» **Exercise**
Whatever appears in the entries must be given again exactly.

» **Records for this task**
______
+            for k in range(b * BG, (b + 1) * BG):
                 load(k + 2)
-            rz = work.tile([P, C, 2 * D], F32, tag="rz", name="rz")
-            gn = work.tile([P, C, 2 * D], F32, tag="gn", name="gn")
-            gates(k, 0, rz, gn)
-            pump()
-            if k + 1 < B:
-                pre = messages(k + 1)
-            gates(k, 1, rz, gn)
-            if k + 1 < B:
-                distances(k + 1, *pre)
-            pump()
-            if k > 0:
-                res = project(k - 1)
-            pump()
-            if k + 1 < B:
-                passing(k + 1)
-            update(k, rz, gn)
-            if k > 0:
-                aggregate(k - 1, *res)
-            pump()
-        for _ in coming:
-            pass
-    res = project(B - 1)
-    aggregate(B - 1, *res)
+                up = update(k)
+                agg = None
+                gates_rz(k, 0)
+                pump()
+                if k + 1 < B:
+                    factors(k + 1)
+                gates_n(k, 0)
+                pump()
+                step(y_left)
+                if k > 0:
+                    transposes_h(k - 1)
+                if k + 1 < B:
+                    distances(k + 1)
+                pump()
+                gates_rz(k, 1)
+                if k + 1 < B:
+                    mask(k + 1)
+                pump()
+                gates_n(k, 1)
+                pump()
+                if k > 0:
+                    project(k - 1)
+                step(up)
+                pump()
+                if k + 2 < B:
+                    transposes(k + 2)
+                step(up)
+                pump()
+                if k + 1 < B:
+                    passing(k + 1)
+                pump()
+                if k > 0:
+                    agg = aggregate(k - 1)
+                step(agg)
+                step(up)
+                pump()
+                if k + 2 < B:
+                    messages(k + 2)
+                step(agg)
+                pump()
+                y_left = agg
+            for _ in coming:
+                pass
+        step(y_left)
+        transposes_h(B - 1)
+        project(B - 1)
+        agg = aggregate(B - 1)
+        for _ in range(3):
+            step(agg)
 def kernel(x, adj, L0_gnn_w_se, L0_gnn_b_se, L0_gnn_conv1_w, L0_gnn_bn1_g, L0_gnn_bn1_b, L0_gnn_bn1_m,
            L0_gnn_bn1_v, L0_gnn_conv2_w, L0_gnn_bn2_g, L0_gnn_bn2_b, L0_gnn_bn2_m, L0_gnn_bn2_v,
______
» **Answer to this problem**
+            for k in range(b * BG, (b + 1) * BG):
                 load(k + 2)
-            rz = work.tile([P, C, 2 * D], F32, tag="rz", name="rz")
-            gn = work.tile([P, C, 2 * D], F32, tag="gn", name="gn")
-            gates(k, 0, rz, gn)
-            pump()
-            if k + 1 < B:
-                pre = messages(k + 1)
-            gates(k, 1, rz, gn)
-            if k + 1 < B:
-                distances(k + 1, *pre)
-            pump()
-            if k > 0:
-                res = project(k - 1)
-            pump()
-            if k + 1 < B:
-                passing(k + 1)
-            update(k, rz, gn)
-            if k > 0:
-                aggregate(k - 1, *res)
-            pump()
-        for _ in coming:
-            pass
-    res = project(B - 1)
-    aggregate(B - 1, *res)
+                up = update(k)
+                agg = None
+                gates_rz(k, 0)
+                pump()
+                if k + 1 < B:
+                    factors(k + 1)
+                gates_n(k, 0)
+                pump()
+                step(y_left)
+                if k > 0:
+                    transposes_h(k - 1)
+                if k + 1 < B:
+                    distances(k + 1)
+                pump()
+                gates_rz(k, 1)
+                if k + 1 < B:
+                    mask(k + 1)
+                pump()
+                gates_n(k, 1)
+                pump()
+                if k > 0:
+                    project(k - 1)
+                step(up)
+                pump()
+                if k + 2 < B:
+                    transposes(k + 2)
+                step(up)
+                pump()
+                if k + 1 < B:
+                    passing(k + 1)
+                pump()
+                if k > 0:
+                    agg = aggregate(k - 1)
+                step(agg)
+                step(up)
+                pump()
+                if k + 2 < B:
+                    messages(k + 2)
+                step(agg)
+                pump()
+                y_left = agg
+            for _ in coming:
+                pass
+        step(y_left)
+        transposes_h(B - 1)
+        project(B - 1)
+        agg = aggregate(B - 1)
+        for _ in range(3):
+            step(agg)
 def kernel(x, adj, L0_gnn_w_se, L0_gnn_b_se, L0_gnn_conv1_w, L0_gnn_bn1_g, L0_gnn_bn1_b, L0_gnn_bn1_m,
            L0_gnn_bn1_v, L0_gnn_conv2_w, L0_gnn_bn2_g, L0_gnn_bn2_b, L0_gnn_bn2_m, L0_gnn_bn2_v,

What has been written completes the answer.